LADY FRANKENSTEIN (1971)

Cette version italienne du roman de Mary Shelley nous dévoile les intentions peu catholiques de la fille du docteur Frankenstein

LA FIGLIA DI FRANKENSTEIN

1971 – ITALIE

Réalisé par Mel Welles

Avec Joseph Cotten, Rosalba Neri, Paul Müller, Peter Whiteman, Mickey Hargitay, Herbert Fux

THEMA FRANKENSTEIN

En 1971, Mel Welles, qui jouait le rôle du vendeur de fleurs dans La Petite Boutique des Horreurs de Roger Corman, réalisait cette version décadente du thème de Frankenstein. Pourtant, tout commence sous un angle extrêmement classique. Le baron est d’ailleurs incarné par un acteur pour le moins prestigieux, puisqu’il s’agit de Joseph Cotten, qui eut l’honneur d’être dirigé par Orson Welles (Citizen Kane) et Alfred Hitchcock (L’Ombre d’un doute). Avec son assistant Charles Marshall (Paul Muller), il poursuit des expériences sur la réanimation. Son assistant émet bien quelques doutes, jugeant que ce qui concerne la vie et la mort devrait être laissé entre les mains de Dieu. Mais Frankenstein balaie ces scrupules d’un revers de main. « L’homme est Dieu » répond-il ainsi fièrement. Pour les besoins de leurs travaux, les deux hommes louent les services du sinistre Lynch (Herbert Fux), un pourvoyeur de cadavre qui parvient à leur fournir le corps robuste d’un condamné à mort. 

C’est le moment que choisit Tania, la fille de Frankenstein, incarnée par la toute belle Rosalba Neri, pour entrer en scène. Après avoir brillamment terminé ses études de chirurgie, elle regagne le château familial et s’intéresse de près aux activités de son père. Ce dernier préfère cependant la tenir à l’écart, malgré les protestations de la jeune fille, qui clame à qui veut l’entendre « je ne suis plus une enfant, je suis chirurgien ! ». Lorsque l’expérience commence, Mel Welles n’hésite pas à en faire trop : gros plans anatomiques, glougloutements de liquides dans les cornues, bande son surchargée de sonorités synthétiques angoissantes… La foudre frappe enfin le corps inanimé, le ramenant à la vie mais lui brûlant irrémédiablement le visage. Le monstre se redresse alors de toute sa hauteur et révèle des traits peu avenants : un crâne chauve hypertrophié, une figure à moitié déchiquetée et un œil protubérant qui sort bizarrement de son orbite. Aussitôt, « l’opéré » révèle ses instincts homicides en étouffant son créateur d’un câlin un peu trop expansif.

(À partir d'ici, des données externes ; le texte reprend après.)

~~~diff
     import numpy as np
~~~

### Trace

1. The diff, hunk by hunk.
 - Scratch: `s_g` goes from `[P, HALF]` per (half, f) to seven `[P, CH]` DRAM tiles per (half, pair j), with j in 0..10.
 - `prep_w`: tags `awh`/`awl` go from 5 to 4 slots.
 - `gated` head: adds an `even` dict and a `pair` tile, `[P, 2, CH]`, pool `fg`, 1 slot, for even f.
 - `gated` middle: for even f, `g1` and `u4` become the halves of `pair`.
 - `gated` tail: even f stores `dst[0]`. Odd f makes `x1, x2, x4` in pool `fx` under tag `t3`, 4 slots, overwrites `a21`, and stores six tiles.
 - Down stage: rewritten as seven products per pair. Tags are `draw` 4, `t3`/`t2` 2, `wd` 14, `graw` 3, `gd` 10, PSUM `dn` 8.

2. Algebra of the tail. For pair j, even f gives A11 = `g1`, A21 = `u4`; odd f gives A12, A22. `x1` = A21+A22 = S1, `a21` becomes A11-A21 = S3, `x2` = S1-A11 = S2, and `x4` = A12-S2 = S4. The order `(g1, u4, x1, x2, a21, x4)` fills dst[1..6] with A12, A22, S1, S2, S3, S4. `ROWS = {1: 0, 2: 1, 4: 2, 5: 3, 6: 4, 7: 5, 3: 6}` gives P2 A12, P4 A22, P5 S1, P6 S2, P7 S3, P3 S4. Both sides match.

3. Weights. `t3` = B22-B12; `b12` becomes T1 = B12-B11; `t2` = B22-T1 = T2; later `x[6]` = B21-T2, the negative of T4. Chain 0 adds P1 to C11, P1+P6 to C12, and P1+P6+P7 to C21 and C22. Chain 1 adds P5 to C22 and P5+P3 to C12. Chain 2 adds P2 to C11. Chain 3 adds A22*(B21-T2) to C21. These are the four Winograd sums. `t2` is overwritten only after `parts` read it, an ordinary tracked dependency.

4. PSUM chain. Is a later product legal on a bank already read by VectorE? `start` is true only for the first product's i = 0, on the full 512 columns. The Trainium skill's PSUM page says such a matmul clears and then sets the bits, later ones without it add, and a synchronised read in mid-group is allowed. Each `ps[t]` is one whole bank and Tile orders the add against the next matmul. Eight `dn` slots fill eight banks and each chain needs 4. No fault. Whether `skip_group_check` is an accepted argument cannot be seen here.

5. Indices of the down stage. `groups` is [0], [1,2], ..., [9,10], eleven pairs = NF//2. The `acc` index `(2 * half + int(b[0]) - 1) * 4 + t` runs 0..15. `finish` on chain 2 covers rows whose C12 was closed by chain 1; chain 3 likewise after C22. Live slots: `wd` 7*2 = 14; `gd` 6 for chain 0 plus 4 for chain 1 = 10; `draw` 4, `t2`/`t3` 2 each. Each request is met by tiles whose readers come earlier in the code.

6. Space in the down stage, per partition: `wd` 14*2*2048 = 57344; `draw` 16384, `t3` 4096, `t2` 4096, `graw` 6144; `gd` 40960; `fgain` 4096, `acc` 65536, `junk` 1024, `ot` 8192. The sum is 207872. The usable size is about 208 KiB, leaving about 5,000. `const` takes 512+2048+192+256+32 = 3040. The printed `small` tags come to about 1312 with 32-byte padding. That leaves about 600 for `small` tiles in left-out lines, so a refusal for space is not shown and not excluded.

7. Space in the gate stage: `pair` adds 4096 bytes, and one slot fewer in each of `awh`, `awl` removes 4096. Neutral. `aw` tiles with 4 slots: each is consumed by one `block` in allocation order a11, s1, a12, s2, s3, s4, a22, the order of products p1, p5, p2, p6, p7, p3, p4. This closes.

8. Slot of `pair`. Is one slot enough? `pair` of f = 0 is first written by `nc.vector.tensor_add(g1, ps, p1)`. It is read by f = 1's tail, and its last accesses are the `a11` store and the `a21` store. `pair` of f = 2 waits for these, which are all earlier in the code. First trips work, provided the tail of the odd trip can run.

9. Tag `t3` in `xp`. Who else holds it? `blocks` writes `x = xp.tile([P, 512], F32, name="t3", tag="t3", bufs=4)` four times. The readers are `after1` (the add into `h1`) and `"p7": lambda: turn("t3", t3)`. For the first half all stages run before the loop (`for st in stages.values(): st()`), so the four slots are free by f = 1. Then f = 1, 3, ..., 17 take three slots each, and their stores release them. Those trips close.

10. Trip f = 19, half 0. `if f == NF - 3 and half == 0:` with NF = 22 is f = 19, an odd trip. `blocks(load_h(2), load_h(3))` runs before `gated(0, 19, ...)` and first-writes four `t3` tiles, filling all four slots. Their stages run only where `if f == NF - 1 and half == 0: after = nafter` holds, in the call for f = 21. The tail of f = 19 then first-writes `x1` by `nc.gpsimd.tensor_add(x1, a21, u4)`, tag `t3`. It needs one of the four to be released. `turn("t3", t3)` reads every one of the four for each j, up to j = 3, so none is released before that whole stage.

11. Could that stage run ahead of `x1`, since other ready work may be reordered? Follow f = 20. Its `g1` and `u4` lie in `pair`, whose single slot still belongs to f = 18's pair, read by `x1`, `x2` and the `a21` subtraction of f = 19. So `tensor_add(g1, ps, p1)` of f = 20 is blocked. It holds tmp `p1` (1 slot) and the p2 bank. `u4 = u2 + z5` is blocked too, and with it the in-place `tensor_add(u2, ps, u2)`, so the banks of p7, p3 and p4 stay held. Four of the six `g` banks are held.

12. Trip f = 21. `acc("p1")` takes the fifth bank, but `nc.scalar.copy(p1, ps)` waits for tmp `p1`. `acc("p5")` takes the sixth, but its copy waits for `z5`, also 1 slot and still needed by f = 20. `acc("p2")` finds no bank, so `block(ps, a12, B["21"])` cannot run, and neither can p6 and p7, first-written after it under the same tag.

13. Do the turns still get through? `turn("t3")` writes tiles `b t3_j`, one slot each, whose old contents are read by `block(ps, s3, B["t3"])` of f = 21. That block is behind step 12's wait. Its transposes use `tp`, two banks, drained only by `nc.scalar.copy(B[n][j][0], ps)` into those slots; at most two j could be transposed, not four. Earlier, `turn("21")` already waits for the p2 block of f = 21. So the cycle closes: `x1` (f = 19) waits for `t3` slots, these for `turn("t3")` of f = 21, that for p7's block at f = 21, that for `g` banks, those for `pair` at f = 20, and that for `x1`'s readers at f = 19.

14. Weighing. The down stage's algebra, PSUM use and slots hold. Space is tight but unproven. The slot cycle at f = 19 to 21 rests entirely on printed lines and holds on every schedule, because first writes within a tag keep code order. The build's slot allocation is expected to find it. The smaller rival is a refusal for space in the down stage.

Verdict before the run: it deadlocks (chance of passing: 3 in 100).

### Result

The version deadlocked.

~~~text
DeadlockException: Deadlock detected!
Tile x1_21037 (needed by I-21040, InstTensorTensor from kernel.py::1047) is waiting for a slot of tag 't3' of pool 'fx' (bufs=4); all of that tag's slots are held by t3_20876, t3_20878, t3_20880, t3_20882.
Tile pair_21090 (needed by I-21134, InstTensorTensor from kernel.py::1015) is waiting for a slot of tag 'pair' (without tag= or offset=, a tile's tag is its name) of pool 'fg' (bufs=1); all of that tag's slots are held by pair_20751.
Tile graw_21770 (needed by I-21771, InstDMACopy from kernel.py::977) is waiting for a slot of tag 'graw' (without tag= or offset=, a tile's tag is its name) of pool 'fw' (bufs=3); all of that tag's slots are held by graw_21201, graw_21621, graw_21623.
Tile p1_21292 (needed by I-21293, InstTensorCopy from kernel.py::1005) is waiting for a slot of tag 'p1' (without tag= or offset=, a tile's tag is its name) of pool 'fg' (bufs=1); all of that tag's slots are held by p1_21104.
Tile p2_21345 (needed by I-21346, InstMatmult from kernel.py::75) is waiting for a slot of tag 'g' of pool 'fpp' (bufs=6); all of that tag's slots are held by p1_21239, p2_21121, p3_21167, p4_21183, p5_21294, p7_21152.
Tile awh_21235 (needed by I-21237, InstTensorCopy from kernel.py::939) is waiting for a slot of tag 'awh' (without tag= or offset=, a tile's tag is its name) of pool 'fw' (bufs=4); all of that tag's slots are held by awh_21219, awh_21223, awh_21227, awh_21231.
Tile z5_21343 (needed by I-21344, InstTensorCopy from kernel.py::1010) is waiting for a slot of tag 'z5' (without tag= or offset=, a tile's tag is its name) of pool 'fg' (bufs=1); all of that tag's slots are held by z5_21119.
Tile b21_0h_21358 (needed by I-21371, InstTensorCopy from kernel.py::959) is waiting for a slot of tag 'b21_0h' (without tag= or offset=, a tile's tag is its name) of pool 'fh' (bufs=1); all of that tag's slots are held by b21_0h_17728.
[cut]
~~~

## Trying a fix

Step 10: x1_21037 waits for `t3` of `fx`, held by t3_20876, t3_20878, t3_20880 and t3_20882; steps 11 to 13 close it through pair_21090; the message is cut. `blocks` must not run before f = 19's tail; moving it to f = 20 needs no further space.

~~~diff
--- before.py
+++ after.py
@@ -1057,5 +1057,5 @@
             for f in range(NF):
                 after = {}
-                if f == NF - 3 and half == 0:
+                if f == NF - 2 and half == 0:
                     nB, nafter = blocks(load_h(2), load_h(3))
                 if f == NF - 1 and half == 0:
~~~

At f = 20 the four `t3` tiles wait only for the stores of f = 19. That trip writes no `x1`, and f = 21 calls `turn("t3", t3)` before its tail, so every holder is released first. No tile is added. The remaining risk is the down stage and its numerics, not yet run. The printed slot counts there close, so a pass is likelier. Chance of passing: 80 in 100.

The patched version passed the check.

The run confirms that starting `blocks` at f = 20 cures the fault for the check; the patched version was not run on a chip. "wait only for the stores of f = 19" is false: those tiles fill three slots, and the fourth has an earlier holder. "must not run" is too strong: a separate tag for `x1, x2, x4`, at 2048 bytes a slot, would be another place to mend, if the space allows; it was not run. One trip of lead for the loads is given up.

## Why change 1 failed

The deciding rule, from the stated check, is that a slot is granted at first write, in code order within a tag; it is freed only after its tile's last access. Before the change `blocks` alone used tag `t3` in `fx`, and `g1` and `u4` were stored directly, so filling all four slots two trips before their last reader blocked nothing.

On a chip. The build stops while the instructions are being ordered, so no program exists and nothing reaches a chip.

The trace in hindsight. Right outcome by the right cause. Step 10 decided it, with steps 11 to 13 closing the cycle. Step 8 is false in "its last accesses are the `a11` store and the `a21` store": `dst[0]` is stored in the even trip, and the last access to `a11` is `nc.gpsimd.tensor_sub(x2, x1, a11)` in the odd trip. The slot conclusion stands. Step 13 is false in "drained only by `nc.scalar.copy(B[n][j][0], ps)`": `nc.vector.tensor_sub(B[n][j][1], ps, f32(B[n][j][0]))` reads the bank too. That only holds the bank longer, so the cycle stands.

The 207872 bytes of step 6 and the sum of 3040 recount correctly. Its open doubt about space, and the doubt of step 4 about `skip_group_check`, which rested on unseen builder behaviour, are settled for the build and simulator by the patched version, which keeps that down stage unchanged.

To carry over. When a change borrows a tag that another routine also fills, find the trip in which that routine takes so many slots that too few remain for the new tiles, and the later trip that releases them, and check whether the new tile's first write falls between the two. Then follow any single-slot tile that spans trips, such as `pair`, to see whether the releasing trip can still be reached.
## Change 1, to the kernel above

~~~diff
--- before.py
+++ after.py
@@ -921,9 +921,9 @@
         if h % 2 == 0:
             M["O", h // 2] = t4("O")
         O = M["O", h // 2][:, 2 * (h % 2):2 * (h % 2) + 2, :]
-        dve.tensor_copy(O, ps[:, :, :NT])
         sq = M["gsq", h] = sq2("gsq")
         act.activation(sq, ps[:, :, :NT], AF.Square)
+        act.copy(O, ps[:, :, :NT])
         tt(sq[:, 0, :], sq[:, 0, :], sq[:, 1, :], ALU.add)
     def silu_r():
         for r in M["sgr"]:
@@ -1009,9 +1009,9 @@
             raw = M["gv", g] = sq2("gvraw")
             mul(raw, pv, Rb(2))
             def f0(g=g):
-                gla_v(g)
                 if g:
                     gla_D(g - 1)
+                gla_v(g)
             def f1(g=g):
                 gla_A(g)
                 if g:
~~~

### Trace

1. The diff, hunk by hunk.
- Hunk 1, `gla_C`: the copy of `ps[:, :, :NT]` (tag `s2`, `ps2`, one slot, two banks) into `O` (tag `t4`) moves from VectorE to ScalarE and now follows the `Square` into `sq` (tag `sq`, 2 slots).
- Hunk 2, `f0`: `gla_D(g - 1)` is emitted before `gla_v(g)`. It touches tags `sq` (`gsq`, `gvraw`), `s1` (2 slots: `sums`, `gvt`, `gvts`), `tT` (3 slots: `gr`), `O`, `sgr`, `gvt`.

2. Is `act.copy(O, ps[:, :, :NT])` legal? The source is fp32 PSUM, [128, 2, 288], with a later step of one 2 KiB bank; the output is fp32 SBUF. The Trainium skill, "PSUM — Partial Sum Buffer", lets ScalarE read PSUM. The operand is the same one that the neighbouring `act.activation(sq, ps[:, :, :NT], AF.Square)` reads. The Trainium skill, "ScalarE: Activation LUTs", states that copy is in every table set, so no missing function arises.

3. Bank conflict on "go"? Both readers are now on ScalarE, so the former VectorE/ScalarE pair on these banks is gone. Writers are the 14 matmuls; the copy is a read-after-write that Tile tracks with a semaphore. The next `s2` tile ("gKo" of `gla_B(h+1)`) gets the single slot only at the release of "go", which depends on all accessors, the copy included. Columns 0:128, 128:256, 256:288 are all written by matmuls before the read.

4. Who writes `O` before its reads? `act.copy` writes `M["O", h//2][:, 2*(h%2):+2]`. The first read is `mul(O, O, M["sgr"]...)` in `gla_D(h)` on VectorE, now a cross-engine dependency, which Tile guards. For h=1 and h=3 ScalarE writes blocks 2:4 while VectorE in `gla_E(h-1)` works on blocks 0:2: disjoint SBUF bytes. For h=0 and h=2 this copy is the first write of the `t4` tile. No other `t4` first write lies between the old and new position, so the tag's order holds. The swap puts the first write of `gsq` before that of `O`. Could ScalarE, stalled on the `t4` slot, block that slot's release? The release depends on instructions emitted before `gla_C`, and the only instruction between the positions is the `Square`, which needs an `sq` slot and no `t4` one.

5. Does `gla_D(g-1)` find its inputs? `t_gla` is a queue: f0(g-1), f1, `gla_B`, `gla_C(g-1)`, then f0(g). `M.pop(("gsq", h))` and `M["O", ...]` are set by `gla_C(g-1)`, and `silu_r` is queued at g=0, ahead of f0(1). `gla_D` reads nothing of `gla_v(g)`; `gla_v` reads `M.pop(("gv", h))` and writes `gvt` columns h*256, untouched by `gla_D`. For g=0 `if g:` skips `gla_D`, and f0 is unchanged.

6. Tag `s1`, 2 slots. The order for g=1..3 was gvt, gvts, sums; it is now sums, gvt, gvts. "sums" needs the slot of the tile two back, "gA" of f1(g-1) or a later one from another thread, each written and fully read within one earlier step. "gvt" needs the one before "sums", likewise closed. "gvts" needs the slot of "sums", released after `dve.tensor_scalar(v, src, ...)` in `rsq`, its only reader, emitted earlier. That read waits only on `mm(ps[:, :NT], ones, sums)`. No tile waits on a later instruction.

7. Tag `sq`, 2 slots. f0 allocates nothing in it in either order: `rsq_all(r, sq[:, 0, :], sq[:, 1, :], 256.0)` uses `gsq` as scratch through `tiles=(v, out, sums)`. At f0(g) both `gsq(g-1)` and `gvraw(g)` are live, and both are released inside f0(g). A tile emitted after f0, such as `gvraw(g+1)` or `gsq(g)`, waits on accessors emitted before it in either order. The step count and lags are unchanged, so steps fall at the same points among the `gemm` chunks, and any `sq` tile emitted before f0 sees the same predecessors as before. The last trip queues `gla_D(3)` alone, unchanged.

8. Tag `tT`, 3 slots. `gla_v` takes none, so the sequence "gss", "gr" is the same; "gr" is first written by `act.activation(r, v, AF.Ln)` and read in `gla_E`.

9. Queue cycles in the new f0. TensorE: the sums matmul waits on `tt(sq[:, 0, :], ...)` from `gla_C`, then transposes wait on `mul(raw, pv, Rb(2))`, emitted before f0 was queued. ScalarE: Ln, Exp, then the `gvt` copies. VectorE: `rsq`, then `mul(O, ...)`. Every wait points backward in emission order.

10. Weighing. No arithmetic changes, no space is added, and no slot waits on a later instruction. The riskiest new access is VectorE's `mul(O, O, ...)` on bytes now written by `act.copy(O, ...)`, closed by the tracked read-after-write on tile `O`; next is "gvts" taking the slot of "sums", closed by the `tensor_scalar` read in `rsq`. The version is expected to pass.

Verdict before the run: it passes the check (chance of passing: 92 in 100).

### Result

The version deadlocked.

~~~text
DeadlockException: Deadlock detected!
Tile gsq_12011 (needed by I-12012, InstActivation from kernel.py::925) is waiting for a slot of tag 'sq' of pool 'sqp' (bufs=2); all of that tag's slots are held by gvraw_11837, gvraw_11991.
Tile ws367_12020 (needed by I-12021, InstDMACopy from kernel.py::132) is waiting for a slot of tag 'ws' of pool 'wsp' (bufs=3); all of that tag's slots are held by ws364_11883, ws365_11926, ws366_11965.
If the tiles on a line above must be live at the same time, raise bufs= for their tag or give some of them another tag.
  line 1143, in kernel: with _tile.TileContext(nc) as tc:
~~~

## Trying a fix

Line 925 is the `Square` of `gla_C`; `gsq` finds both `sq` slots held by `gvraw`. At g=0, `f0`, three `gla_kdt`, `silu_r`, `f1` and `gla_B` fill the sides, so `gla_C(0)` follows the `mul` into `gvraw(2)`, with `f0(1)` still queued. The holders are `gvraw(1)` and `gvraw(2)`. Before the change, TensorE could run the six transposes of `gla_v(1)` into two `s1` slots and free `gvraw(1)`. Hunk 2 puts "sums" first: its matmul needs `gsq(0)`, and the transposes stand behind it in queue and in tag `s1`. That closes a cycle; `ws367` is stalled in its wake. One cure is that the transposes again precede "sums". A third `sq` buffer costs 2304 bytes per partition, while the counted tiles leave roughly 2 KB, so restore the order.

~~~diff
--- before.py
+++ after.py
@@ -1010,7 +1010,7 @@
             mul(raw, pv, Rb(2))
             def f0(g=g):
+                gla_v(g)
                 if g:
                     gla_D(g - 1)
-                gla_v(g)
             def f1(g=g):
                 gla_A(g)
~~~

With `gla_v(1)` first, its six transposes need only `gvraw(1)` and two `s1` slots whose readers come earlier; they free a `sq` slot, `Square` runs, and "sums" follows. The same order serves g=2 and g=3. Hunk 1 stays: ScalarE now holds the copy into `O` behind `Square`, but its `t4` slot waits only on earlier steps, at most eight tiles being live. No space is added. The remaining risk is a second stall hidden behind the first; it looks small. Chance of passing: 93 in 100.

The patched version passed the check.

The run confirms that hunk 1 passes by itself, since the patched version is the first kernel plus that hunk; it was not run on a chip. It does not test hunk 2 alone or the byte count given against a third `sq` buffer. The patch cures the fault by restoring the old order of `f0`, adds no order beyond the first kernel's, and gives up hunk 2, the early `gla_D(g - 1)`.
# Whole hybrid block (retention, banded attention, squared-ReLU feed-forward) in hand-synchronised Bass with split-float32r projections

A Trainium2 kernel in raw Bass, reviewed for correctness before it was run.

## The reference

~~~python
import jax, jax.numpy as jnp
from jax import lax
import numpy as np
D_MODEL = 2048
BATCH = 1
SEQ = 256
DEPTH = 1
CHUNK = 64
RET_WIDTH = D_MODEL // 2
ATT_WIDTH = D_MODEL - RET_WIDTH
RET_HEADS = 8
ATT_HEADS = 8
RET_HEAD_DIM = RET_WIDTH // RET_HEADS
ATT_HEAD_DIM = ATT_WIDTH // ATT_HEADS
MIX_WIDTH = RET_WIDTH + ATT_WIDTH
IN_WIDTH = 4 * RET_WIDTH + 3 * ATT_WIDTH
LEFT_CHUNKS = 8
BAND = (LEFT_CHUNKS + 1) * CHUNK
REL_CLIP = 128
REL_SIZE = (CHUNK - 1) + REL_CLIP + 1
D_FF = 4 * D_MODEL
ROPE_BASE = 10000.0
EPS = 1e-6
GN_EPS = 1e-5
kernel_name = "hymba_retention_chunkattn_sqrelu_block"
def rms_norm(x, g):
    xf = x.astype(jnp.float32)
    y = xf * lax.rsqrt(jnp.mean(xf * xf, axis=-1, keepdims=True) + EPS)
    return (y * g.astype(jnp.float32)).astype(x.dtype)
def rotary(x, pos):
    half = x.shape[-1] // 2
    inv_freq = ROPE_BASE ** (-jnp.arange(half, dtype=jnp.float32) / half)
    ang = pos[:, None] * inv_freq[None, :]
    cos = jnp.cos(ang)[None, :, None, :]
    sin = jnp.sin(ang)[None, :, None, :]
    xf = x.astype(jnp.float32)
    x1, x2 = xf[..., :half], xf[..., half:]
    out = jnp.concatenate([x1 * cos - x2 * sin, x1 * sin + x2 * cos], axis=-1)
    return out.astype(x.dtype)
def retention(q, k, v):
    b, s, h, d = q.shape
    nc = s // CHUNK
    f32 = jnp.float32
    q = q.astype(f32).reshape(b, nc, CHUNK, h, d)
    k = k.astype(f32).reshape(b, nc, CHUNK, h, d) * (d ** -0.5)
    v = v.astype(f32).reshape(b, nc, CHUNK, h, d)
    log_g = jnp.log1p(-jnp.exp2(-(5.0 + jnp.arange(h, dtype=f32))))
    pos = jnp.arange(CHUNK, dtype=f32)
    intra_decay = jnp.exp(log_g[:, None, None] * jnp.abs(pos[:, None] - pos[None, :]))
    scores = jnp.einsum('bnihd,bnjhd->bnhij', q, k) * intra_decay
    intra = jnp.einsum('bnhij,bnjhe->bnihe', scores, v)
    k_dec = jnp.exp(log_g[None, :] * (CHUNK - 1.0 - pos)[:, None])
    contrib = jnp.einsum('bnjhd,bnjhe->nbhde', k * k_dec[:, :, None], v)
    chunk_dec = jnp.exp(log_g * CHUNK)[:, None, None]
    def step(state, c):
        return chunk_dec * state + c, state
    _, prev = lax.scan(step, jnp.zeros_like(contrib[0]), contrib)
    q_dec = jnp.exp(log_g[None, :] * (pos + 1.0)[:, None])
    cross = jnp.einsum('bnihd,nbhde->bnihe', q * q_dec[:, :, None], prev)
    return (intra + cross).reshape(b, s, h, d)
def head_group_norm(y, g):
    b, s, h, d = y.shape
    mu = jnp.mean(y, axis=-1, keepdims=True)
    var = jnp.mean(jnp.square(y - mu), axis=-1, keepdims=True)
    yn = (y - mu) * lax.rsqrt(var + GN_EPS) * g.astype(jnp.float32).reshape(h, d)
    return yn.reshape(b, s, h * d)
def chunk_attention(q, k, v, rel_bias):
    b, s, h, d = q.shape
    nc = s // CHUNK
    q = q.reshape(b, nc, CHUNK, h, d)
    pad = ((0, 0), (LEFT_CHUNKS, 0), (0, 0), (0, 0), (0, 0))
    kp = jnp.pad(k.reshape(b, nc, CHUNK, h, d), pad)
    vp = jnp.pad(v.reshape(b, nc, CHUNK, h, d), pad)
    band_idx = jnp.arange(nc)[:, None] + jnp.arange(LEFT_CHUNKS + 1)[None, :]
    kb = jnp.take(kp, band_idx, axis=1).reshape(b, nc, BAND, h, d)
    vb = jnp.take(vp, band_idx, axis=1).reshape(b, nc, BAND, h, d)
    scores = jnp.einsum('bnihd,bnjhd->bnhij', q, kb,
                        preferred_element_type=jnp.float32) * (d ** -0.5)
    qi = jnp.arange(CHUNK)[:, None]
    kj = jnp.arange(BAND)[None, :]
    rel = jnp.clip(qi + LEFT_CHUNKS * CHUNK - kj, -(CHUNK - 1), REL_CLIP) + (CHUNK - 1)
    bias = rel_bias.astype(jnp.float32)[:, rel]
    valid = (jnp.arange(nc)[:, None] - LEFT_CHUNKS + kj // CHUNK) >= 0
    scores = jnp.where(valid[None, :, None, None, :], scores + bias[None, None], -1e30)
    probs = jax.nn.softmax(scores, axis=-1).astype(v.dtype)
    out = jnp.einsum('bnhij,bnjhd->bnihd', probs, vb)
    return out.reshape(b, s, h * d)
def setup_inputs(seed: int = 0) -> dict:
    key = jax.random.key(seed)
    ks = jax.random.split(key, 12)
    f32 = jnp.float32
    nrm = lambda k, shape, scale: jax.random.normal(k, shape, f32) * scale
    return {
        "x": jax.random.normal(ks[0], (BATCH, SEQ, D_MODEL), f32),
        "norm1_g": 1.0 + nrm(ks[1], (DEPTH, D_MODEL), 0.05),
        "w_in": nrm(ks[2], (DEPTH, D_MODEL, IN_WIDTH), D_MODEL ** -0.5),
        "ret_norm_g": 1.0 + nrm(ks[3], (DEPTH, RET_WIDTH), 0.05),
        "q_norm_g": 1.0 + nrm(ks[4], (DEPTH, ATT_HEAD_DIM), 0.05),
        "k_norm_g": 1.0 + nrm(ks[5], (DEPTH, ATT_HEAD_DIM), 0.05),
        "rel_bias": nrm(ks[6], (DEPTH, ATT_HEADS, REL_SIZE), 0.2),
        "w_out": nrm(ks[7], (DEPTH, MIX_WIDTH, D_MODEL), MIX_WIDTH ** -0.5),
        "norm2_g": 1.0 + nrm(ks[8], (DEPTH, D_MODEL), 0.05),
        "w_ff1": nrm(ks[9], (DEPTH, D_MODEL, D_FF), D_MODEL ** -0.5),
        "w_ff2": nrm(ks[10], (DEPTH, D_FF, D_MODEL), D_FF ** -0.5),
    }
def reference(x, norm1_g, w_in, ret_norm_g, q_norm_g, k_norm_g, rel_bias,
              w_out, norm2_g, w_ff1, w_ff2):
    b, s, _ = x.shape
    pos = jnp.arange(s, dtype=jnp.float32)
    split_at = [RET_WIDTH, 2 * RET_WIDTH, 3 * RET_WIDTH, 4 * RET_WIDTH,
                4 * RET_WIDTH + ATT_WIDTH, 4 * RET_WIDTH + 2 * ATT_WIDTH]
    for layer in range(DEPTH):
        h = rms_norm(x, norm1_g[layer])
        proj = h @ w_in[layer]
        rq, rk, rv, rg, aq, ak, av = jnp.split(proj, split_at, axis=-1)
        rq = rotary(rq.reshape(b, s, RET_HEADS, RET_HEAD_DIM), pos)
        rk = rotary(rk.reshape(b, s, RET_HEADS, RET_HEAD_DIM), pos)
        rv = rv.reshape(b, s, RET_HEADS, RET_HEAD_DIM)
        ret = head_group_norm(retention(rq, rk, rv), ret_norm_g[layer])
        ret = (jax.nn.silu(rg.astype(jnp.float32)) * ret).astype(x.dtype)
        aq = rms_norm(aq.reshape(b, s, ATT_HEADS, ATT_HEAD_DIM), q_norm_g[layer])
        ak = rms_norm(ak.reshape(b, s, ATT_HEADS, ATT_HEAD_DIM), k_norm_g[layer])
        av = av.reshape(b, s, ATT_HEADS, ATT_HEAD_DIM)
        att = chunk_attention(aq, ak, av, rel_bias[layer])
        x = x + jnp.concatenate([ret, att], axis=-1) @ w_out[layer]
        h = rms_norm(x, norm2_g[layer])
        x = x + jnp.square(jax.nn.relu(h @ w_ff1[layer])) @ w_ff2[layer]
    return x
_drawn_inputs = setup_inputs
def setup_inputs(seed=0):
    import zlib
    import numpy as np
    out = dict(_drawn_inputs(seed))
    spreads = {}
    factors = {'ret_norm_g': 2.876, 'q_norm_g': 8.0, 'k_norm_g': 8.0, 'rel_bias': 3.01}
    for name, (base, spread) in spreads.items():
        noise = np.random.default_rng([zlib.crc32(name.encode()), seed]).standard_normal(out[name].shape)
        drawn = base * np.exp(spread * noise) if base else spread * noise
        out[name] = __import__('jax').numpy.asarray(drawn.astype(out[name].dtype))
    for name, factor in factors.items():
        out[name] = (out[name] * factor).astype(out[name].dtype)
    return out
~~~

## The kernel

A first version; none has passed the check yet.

Nudité, horreur et décadence

Dès lors, Lady Frankenstein s’autorise toutes les démesures, incitant d’abord la majorité du casting féminin à se déshabiller intégralement. D’où une série de saynettes délicieusement gratuites où un couple copule en pleine nature, où la créature transporte une fille nue dans ses bras vigoureux avant de la jeter à l’eau (réminiscence du Frankenstein de 1931 ?), où une demoiselle peu pudique apparaît dans le lit de Lynch. Tania elle-même dévoile ses charmes en même temps que ses intentions inavouables. Elle compte en effet poursuivre les travaux de son défunt père et pousse le vieux Charles, amoureux transi, à laisser son cerveau à disposition pour qu’elle le greffe dans le corps jeune et beau d’un domestique attardé. Ce qui nous vaut un climax impensable où les deux créatures s’affrontent dans le château des Frankenstein. Tant d’excès posèrent les jalons d’autres œuvres outrancières comme Chair pour Frankenstein de Paul Morrisey. Les distributeurs français du film de Mel Welles, conscients du parfum de scandale potentiel, le sortirent d’ailleurs sous le titre très explicite de Lady Frankenstein, cette obsédée sexuelle.